Why would voters give up on their powerful sectarian leaders and go for independent individuals who are definitely weaker within the existing Lebanese system?
This, of course, does not say that voters are essentially sectarian and thus prefer sectarian leaders. This is rather to suggest that, in the absence of a state that provides the basic economic and security rights to its citizens, it is illogical for voters to chose candidates who are unable to fulfil these roles.
For this reason, “independent” candidates can only make it if they adopt the logic and the functioning of the Lebanese system as it is, and thus build alliances, direct or indirect, with the traditional leaders.
However, it then becomes illogical to consider that such alliances can be a step towards reforms since the very logic of the Lebanese formula strives on the weakness of the state and the concentration of power outside of it. Therefore, the argument that proposes that the arrival of “good” people to the parliament can be a first step to changing the system from within seems utopic.
If power is not within the state, change cannot come from inside the state.
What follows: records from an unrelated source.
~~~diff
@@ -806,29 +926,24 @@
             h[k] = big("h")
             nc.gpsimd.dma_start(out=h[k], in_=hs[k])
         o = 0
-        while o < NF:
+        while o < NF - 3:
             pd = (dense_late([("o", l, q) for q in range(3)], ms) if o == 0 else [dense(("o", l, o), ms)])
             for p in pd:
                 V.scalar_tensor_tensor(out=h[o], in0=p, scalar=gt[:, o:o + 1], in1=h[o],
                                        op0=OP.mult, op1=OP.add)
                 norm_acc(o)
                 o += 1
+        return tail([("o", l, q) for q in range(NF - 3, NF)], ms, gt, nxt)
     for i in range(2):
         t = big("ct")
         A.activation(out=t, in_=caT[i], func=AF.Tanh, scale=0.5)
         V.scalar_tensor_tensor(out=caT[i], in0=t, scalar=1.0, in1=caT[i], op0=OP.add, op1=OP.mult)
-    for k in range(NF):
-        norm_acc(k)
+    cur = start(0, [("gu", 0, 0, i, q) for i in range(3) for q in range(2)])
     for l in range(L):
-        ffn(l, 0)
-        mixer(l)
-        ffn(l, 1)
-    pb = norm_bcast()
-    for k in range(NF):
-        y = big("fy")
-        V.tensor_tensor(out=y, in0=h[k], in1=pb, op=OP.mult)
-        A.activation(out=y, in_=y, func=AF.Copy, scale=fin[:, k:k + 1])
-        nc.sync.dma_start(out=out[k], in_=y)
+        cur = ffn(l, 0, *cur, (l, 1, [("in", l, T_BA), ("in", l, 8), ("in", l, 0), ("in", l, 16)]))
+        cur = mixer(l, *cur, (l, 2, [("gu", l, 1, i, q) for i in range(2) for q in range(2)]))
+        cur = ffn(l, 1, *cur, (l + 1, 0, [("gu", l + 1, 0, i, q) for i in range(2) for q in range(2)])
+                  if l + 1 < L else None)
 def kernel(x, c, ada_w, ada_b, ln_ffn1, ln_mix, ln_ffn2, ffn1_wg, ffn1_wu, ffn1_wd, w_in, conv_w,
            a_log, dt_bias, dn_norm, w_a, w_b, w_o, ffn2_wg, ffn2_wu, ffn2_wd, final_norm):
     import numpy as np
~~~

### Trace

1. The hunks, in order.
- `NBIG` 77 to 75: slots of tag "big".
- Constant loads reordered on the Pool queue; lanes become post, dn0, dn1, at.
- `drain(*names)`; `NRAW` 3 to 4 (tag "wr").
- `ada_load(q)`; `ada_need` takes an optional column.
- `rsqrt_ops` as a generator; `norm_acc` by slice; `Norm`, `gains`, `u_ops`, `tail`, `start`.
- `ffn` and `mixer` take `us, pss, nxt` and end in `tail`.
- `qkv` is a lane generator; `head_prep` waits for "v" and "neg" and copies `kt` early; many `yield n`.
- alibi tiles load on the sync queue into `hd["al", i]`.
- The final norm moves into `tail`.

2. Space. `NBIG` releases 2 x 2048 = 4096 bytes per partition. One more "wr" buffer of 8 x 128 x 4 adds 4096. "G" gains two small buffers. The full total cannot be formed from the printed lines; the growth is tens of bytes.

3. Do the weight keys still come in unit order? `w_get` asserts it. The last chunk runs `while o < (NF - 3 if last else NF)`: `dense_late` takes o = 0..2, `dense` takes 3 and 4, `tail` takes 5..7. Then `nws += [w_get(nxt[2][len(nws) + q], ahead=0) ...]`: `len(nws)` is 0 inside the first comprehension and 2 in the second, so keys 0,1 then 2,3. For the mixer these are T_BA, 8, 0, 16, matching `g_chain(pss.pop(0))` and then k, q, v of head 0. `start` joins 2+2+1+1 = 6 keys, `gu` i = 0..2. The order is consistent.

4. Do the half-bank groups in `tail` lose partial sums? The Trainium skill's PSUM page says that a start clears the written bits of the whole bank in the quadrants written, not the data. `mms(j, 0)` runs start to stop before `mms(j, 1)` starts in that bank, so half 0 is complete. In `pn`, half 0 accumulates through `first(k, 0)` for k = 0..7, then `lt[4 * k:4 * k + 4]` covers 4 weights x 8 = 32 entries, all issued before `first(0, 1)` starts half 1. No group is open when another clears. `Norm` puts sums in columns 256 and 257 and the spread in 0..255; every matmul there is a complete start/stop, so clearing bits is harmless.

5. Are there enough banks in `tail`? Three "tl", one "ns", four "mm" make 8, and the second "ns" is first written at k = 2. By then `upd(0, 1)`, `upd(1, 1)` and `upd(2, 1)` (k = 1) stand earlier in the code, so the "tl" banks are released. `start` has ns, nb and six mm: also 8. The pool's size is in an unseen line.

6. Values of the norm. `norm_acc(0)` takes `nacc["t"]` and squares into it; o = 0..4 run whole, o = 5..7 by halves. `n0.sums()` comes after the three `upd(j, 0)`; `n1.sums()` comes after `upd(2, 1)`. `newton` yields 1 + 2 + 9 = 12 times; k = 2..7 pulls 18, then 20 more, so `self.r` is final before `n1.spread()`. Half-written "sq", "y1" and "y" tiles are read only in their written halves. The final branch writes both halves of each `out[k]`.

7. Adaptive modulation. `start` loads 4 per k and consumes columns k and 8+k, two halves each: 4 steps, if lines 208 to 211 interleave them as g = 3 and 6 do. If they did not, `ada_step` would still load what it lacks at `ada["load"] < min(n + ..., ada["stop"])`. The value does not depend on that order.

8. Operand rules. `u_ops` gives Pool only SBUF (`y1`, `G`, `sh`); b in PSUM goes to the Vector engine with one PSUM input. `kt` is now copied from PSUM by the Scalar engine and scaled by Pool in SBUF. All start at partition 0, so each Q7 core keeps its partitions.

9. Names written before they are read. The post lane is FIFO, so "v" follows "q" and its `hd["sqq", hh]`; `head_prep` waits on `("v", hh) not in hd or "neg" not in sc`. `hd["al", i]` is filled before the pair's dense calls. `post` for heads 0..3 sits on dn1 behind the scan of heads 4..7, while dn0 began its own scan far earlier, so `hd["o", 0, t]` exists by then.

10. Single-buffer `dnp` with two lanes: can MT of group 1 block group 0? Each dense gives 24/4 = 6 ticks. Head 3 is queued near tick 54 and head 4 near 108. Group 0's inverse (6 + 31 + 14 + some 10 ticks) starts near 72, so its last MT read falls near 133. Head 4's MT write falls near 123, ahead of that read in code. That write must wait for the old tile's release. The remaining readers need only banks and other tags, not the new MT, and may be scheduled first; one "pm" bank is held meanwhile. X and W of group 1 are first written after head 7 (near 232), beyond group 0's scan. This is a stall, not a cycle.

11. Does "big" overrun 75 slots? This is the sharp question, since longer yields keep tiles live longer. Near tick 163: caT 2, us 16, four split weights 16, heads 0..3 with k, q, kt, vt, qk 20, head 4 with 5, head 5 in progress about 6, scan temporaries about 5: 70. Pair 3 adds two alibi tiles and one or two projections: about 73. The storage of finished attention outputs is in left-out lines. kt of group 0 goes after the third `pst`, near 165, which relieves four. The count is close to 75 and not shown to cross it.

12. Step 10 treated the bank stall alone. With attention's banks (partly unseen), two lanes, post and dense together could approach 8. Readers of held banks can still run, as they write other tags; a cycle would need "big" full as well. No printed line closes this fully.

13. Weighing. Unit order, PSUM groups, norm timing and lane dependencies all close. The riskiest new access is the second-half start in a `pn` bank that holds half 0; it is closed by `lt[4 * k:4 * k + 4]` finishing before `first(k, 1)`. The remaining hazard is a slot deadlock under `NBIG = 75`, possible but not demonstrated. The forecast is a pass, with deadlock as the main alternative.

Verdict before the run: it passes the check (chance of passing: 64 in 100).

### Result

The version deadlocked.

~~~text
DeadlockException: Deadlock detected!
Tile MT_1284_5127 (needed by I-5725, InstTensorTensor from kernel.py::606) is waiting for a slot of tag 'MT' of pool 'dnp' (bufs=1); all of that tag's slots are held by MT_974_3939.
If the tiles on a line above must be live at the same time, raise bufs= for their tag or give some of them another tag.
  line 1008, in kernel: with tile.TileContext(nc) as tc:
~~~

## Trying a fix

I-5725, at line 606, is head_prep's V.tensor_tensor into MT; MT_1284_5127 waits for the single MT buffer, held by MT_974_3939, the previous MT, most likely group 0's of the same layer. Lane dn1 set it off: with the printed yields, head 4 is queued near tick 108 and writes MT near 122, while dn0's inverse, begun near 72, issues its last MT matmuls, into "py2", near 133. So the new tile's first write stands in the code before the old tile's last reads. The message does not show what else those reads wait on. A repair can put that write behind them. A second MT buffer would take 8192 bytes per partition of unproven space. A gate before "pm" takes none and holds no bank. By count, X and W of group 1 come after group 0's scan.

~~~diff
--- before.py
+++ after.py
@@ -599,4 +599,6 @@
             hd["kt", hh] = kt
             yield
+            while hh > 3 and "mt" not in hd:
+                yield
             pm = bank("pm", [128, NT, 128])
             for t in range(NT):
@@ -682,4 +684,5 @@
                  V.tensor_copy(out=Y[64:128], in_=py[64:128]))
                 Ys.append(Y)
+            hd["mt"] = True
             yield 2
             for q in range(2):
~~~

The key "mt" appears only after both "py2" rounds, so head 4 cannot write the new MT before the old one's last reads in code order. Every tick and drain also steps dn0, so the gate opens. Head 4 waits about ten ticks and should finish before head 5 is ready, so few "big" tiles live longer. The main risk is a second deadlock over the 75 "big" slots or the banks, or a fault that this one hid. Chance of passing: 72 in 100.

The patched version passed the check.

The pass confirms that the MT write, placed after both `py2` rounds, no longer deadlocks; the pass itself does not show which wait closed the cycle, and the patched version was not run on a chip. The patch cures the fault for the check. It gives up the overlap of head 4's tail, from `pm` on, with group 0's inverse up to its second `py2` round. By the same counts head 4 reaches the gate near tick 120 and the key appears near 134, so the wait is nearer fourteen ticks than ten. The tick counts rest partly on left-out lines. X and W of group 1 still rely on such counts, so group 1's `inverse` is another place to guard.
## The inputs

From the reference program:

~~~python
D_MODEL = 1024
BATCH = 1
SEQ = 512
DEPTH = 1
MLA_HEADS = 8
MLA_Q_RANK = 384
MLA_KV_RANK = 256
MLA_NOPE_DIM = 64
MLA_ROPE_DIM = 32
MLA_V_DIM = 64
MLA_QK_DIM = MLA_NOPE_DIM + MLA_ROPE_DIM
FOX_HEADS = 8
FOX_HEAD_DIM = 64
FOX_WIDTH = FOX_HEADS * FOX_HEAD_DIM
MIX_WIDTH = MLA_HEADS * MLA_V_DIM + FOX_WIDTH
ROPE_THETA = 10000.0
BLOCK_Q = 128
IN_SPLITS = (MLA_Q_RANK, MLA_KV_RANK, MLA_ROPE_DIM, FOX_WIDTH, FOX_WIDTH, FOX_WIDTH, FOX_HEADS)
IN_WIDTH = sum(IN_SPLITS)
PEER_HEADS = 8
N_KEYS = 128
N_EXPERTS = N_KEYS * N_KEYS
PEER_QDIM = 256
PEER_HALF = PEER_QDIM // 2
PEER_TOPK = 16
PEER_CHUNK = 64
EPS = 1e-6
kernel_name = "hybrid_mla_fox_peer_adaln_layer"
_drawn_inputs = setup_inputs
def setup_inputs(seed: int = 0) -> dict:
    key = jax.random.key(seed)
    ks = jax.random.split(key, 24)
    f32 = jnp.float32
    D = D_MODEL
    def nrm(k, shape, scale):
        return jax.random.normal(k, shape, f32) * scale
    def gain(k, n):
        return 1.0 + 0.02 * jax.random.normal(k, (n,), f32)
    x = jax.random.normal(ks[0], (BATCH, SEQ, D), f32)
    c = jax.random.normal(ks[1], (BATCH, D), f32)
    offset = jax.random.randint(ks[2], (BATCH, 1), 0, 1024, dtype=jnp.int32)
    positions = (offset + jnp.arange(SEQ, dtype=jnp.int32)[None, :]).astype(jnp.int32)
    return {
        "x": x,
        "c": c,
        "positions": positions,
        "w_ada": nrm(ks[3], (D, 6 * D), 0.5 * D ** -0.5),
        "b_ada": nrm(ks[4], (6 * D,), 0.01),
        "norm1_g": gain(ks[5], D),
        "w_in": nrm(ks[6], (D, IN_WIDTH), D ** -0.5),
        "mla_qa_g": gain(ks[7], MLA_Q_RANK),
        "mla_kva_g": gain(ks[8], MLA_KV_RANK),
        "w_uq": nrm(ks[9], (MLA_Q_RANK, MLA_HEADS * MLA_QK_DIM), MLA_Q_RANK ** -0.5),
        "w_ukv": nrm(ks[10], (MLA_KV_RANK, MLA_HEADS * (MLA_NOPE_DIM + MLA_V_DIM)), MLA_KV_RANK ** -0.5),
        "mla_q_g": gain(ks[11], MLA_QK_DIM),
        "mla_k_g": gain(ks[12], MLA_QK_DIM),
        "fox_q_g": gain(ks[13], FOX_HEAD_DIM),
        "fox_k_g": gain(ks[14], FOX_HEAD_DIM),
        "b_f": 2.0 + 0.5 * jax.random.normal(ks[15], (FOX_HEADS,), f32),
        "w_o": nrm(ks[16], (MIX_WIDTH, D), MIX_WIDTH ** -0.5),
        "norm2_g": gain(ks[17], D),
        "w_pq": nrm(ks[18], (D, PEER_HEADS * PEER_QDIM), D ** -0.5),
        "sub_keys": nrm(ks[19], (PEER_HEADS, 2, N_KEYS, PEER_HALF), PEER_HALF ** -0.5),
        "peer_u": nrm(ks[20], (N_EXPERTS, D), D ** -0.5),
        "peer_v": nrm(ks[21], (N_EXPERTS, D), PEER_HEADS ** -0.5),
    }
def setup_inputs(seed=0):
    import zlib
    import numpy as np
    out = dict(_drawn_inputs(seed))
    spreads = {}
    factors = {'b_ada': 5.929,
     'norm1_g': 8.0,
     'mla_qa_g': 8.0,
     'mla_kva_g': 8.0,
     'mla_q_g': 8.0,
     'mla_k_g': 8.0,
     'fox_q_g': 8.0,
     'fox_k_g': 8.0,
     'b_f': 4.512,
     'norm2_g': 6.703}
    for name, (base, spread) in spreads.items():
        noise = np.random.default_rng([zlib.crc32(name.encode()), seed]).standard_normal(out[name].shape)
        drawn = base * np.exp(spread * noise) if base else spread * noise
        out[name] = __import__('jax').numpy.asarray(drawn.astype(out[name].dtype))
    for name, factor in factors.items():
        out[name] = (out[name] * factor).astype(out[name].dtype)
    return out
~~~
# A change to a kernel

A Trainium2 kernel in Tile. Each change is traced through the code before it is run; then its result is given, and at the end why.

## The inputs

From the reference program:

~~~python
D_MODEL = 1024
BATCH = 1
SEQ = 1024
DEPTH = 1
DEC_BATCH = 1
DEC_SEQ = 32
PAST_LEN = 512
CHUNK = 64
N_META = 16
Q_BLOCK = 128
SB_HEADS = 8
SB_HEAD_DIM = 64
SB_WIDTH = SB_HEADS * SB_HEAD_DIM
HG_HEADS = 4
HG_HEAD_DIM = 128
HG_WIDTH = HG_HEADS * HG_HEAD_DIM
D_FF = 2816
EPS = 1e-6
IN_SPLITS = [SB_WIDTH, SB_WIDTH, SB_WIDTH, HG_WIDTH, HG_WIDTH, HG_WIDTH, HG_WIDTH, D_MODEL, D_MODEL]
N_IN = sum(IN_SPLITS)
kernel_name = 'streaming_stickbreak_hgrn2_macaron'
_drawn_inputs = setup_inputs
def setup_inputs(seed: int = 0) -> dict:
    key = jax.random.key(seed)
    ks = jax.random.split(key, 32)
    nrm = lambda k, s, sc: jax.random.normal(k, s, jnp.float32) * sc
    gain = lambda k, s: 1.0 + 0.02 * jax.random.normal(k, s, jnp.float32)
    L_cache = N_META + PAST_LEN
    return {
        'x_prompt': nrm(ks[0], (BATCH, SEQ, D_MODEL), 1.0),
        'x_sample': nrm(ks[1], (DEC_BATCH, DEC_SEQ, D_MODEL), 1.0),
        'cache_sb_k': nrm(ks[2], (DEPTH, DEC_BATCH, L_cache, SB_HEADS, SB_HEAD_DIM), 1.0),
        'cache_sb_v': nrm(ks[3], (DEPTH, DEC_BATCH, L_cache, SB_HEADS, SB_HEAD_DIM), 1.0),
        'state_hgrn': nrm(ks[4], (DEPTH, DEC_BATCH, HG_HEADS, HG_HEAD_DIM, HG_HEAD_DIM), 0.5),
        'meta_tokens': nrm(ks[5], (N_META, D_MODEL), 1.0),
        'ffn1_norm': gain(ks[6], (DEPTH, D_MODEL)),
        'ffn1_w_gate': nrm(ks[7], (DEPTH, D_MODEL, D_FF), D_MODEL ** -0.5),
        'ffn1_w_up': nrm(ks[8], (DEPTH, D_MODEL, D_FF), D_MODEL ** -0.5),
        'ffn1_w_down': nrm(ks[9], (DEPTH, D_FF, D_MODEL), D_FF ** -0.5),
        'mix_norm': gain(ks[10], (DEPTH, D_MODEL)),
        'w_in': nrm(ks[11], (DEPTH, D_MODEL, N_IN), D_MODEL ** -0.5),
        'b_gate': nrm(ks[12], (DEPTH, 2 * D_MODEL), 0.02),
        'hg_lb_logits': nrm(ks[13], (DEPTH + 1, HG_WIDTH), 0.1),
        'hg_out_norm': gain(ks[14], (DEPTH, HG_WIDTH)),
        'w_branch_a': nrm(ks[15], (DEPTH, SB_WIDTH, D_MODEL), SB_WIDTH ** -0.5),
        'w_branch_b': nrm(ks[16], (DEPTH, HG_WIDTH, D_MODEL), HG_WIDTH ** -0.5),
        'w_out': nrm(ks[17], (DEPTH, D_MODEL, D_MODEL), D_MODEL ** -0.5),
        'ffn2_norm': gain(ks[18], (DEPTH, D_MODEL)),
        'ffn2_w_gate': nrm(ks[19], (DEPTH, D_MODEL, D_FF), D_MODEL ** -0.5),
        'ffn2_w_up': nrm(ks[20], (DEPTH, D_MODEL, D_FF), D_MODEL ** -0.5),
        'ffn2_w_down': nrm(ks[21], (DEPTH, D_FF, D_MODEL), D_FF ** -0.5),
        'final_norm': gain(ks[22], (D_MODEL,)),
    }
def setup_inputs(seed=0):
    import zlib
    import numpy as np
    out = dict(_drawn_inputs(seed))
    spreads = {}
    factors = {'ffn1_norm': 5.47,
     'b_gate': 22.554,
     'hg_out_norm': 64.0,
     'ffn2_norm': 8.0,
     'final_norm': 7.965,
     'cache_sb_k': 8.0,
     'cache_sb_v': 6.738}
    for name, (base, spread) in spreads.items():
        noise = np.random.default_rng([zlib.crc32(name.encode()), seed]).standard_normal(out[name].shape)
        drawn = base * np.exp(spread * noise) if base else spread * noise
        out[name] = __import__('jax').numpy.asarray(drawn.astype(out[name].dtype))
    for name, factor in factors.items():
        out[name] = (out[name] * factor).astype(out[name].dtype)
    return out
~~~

And if independent candidates are unorganised individuals who do not belong to broader political groups, voters are rational to consider that they do not provide serious alternatives.
Therefore, it is not a matter of “evil” leaders and “good” alternatives. The problem in Lebanon is deeply rooted in its very structure. The assumptions on which the system is based have entrenched vertical sectarian division and flourished by masking horizontal class divisions. Leaders in Lebanon can only be leaders by making sure that the state remains weak and welfare and security remain distributed through non-state channels.
Any attempt at organising from below and proposing a serious alternative will quickly be marginalised or crushed. We have recently seen some variations of this with both the popular protests of 2015 and the Beirut Madinati municipal campaign in 2016, when leaders of all sectarian groups united in order to safeguard their beloved Lebanese formula.